Krishna's Prema-vaicittya

I think that my entire day could go in Rādhā-rasa-sudhā-nidhi. I start the day with meditation, thinking about what I am going to say, preparing, preparing, preparing. Then the time for class comes and who knows what I am going to say? Probably not what I prepared. And then afterward, I want to write about it. Like now. And that would take a couple more hours.

I am stretching myself to my limits really. My Hindi is not so adequate that I feel that I am expressing myself with the poetic force that I should be able to have at my command. I want to sing songs I don't yet know.
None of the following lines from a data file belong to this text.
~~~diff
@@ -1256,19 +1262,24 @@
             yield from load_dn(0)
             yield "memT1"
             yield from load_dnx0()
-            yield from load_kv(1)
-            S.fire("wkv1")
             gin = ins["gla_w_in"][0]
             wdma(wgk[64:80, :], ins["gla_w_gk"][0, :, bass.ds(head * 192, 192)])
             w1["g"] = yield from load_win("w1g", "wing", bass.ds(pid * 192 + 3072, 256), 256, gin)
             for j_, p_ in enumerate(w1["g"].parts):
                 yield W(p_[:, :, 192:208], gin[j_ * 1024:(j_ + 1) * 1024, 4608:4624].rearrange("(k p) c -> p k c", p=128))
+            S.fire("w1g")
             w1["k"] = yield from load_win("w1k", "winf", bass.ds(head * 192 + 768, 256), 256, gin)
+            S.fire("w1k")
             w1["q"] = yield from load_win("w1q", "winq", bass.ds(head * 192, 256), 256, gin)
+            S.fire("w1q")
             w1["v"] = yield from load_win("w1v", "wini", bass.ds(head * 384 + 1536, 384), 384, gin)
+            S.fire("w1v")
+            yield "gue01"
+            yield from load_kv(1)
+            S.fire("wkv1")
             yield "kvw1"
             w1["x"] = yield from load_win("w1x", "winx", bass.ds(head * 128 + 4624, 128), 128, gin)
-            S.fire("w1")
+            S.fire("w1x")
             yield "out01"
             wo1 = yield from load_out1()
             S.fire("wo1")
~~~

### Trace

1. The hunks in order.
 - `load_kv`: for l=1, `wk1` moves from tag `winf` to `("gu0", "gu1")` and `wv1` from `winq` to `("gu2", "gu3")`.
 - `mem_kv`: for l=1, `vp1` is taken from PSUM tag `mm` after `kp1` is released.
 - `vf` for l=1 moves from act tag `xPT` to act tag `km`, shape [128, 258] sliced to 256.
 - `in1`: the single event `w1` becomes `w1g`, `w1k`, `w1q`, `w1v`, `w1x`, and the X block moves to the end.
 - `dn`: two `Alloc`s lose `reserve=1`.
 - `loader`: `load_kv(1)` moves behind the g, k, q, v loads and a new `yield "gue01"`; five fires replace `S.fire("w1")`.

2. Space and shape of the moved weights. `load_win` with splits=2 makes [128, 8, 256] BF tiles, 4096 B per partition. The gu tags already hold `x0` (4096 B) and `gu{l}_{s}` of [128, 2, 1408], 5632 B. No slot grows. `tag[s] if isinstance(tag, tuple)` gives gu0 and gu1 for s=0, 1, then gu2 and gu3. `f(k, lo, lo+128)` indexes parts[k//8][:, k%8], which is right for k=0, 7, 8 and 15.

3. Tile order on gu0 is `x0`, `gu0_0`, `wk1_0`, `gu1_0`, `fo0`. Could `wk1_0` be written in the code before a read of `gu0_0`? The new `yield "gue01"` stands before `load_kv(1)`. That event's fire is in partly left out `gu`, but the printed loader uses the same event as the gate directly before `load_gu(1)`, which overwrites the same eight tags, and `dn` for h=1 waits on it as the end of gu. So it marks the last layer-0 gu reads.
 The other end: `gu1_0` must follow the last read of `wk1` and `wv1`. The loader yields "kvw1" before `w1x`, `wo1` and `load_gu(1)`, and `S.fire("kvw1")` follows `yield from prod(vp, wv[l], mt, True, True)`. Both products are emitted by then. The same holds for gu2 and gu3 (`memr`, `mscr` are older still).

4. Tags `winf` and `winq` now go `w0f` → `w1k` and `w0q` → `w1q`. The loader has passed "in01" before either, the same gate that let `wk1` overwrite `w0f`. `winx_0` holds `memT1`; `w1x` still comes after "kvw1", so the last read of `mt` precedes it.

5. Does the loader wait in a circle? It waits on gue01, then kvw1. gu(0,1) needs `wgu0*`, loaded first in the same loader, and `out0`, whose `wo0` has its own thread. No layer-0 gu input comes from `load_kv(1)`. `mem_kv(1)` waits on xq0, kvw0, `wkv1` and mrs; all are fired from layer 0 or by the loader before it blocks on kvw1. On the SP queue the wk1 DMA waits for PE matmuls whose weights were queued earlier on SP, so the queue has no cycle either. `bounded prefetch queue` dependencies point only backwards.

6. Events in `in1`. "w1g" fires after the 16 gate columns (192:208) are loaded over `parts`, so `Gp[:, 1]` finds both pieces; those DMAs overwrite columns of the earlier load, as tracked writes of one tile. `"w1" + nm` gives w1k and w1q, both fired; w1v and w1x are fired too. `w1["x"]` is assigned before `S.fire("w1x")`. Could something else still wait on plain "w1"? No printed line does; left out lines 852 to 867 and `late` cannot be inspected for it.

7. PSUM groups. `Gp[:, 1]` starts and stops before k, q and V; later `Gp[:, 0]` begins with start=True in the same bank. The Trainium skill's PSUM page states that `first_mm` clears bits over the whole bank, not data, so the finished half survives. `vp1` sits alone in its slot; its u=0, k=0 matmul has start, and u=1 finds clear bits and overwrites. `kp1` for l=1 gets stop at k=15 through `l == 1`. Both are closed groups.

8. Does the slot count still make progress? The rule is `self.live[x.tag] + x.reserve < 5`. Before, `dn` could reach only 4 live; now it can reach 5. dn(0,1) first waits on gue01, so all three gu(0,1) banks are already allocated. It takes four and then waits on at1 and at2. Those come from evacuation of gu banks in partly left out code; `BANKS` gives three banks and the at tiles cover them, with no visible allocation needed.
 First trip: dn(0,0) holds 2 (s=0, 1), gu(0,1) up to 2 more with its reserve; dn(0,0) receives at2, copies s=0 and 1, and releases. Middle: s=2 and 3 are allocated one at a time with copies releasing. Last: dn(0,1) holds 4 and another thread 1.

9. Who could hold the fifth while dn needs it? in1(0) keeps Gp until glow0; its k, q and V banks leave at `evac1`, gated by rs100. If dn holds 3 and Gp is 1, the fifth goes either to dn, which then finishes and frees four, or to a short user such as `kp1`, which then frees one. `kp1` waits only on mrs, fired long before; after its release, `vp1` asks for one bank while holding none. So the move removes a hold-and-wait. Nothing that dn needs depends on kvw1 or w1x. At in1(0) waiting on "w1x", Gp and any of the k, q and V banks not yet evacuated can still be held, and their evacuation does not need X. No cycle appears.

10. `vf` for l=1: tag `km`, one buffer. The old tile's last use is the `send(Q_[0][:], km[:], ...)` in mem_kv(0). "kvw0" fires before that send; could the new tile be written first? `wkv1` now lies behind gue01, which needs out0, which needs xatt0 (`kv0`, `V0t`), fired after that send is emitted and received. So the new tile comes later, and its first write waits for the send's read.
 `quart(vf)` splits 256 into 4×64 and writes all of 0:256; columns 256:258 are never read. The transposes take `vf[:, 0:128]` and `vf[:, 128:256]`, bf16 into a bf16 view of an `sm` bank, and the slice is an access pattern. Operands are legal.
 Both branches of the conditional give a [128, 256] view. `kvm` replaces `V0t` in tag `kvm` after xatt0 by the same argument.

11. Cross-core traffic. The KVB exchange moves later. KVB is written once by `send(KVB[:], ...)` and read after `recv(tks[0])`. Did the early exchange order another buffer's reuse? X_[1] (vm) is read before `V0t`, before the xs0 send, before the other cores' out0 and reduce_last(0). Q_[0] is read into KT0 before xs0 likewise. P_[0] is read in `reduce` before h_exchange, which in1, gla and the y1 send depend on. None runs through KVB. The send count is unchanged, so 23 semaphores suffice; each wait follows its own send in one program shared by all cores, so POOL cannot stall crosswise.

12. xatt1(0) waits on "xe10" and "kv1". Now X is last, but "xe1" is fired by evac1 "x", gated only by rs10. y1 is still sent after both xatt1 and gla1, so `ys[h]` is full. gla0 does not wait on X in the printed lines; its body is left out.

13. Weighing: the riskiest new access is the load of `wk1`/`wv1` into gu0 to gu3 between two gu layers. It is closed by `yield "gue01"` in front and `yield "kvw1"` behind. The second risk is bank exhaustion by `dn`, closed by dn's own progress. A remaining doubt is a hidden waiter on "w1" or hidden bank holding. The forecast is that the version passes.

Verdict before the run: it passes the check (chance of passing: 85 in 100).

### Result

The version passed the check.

Half verses come to my mind. I scratch the surface of lilas that I know are much deeper. I point vaguely to the significances for sadhana, for real life.

But somehow or other I am muddling through. And today they put up a mike in the ashram so that my voice is joining in the sound pollution of an Indian holy town. There is already some patha-kirtana going on down the road. I guess the mike helps drown out the ambient noise for my listeners and other people in the ashram--keeps them from making noise and shouting to each other while I am talking...

Today, the tika-kara brought up the idea of prema-vaicittya, refering to verse 46.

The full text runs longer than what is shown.